Masjid Al-Hidayah di pinggiran Bandung adalah bangunan sederhana dengan kubah hijau yang tidak terlalu mencolok. Di halaman belakangnya, di bawah pohon mangga tua, Rahmat duduk berhadapan dengan Paman Ridwan—penghulu terkemuka yang terkenal dengan pandangannya yang moderat dan kebijaksanaannya yang dalam.
"Jadi," kata Paman Ridwan, menuangkan teh ke cangkir keramik sederhana. "Kau datang untuk menanyakan tentang pernikahan beda agama."
Itu bukan pertanyaan, melainkan pernyataan. Rahmat tidak terkejut—Paman Ridwan selalu memiliki cara untuk membaca pikiran orang lain, untuk melihat apa yang tersembunyi di balik pertanyaan-pertanyaan dangkal.
"Saya hanya bertanya secara umum, Paman," jawab Rahmat, mencoba terdengar kasual. "Untuk proyek dokumentasi saya. Tentang pasangan-pasangan dengan latar belakang berbeda di era globalisasi."
Paman Ridwan tersenyum tipis, jenggot putihnya bergerak sedikit. "Tentu saja.
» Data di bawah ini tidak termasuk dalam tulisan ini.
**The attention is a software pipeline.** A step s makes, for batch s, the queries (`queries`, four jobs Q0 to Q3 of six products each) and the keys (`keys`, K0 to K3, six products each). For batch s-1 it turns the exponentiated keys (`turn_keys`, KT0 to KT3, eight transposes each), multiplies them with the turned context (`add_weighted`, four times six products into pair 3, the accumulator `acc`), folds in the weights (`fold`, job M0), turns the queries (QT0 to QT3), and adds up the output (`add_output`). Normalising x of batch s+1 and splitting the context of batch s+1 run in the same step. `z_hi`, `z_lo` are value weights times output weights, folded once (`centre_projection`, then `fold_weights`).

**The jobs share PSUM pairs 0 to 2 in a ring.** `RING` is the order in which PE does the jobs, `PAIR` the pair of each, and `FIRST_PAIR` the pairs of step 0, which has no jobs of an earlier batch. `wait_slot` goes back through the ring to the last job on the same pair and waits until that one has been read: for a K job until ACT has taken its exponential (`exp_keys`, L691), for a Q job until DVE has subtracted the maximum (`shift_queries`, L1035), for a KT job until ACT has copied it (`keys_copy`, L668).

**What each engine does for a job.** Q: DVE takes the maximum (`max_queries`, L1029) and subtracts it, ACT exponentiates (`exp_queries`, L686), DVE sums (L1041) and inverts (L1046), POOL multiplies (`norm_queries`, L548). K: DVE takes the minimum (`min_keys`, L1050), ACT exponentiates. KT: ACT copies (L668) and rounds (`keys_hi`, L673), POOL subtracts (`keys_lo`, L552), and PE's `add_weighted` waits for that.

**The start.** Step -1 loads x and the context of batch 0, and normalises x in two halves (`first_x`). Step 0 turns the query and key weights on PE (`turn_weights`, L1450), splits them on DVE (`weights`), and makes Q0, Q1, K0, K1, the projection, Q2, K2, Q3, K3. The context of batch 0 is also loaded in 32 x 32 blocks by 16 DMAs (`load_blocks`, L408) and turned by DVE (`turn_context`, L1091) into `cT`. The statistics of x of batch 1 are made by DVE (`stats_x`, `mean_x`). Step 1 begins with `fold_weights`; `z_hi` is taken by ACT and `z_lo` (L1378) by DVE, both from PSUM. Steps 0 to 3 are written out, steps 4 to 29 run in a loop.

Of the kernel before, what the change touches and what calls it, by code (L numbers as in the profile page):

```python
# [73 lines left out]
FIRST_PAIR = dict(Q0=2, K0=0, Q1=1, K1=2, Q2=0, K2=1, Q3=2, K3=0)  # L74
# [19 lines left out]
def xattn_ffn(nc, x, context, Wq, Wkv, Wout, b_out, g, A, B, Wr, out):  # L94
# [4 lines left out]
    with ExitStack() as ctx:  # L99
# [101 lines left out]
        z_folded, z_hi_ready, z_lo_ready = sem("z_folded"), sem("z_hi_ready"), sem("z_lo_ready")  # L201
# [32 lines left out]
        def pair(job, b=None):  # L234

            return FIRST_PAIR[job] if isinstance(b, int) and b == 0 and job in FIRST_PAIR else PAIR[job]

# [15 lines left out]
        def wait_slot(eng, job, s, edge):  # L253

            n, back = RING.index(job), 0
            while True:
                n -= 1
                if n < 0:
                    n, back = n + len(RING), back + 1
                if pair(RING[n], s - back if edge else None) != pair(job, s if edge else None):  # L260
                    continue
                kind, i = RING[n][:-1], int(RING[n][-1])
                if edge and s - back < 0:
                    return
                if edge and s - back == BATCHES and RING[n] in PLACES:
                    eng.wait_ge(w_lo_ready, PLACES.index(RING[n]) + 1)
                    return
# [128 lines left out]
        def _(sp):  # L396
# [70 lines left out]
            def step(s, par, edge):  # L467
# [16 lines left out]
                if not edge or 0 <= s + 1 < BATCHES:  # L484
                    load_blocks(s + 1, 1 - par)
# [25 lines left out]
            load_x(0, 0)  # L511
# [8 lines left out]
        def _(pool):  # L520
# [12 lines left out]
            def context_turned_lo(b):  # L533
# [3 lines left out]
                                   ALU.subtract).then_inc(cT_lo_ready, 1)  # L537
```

Untuk proyek."
Rahmat menyerah, tahu bahwa berpura-pura di hadapan Paman Ridwan tidak ada gunanya. "Baiklah. Saya memang... bertemu seseorang. Di Jakarta, saat konferensi."
"Dan dia bukan Muslim," lanjut Paman, mengangguk seolah ini adalah kelanjutan yang sudah ia duga.
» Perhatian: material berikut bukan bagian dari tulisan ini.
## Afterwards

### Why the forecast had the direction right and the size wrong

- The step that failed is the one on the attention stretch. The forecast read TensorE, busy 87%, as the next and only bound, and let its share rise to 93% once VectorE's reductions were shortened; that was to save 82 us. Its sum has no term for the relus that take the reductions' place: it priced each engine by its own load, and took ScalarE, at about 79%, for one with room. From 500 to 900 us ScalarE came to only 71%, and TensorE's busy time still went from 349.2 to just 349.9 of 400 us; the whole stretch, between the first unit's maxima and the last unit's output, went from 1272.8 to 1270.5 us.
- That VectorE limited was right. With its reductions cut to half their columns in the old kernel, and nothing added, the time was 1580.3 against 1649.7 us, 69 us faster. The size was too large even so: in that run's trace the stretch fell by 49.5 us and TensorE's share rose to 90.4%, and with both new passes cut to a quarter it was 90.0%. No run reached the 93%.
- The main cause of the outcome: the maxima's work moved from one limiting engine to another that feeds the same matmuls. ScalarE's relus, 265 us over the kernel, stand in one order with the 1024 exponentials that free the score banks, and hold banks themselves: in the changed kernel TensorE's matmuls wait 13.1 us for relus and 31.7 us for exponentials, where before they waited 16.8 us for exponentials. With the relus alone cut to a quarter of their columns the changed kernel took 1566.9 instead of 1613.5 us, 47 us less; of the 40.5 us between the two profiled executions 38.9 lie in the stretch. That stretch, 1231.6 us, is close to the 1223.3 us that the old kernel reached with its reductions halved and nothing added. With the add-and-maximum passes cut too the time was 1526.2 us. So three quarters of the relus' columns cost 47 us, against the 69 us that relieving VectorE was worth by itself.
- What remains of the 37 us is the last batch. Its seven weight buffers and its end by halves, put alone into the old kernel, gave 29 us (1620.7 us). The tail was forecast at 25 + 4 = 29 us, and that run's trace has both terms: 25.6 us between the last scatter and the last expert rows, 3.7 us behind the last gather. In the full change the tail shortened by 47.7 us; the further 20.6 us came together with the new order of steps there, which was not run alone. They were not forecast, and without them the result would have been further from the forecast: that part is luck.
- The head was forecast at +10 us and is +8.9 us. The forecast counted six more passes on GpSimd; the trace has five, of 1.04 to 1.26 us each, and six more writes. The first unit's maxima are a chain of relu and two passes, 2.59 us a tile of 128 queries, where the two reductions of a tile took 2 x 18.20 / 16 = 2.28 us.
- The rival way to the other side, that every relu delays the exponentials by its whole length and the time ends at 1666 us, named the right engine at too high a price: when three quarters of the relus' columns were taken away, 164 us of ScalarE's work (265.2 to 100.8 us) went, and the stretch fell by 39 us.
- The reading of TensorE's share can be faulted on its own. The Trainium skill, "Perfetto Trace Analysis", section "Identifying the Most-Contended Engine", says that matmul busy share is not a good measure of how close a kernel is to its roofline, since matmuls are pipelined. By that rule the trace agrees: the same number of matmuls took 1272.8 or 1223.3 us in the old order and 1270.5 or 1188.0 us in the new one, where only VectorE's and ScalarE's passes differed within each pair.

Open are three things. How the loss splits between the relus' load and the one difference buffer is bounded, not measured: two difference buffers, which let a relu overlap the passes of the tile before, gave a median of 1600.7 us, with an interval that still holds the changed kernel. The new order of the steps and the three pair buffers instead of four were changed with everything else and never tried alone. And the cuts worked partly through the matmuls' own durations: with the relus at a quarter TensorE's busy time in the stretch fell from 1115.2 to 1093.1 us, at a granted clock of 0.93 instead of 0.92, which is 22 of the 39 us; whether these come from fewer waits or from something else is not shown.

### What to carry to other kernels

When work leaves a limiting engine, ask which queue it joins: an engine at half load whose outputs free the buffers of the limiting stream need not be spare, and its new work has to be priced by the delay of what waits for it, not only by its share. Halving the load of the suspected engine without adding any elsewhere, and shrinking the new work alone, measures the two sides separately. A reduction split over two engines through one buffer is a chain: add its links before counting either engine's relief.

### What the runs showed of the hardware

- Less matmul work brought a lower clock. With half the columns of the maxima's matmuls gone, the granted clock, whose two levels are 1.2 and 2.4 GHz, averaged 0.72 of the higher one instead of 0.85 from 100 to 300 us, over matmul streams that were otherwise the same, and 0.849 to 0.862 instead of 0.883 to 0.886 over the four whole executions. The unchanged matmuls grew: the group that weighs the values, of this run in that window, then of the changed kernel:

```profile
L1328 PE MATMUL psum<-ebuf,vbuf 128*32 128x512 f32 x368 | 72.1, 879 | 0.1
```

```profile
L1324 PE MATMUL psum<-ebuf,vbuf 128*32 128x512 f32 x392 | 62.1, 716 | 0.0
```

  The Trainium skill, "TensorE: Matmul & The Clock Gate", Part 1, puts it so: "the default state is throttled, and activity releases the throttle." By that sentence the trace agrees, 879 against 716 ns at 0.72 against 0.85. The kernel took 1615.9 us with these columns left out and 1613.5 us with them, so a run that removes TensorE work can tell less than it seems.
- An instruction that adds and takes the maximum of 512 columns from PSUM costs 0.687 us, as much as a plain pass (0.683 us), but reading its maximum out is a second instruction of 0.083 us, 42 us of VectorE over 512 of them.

"Dia peneliti dari Jepang. Putri ilmuwan Jepang dan ibu Indonesia. Dibesarkan sebagai Kristen, meski sepertinya tidak terlalu taat."
"Hmm." Paman Ridwan menyesap tehnya perlahan. "Dan kau ingin tahu apakah Islam memperbolehkan pernikahan seperti itu."
"Ya. Maksud saya—" Rahmat berhenti, menyadari bahwa ia melompat terlalu jauh ke depan. "Saya hanya ingin tahu pandangan agama tentang hal ini. Secara teoritis."
"Secara teoritis," ulang Paman dengan senyum yang mengatakan bahwa ia tidak percaya ini hanya pertanyaan akademis. "Baiklah. Kau tahu bahwa dalam pandangan mainstream, pria Muslim diperbolehkan menikahi perempuan Ahli Kitab—Yahudi atau Kristen. Sementara perempuan Muslim tidak diizinkan menikah dengan pria non Muslim."
Rahmat mengangguk. Ini adalah pemahaman dasar yang sudah ia ketahui.
"Namun," lanjut Paman. "Ada kompleksitas dibalik aturan itu. Beberapa ulama berpendapat bahwa izin tersebut diberikan dalam konteks historis tertentu, di mana struktur keluarga sangat patriarkal dan agama ayah otomatis menjadi agama anak. Dalam konteks modern, di mana peran gender lebih setara dan anak-anak terpapar berbagai pengaruh, beberapa ulama berpendapat bahwa pertimbangan utama seharusnya adalah kemampuan untuk mempertahankan dan menumbuhkan keimanan dalam keluarga."
"Maksud Paman?"
"Bahwa esensinya bukanlah pada label agama pasangan, tapi pada kesepakatan untuk menghormati dan melindungi keimanan masing-masing, terutama dalam pengasuhan anak."
Rahmat mengangguk perlahan, mencerna pemikiran ini. "Tapi bukankah tetap ada kekhawatiran tentang akidah? Tentang anak-anak yang mungkin bingung dengan dua keyakinan berbeda?"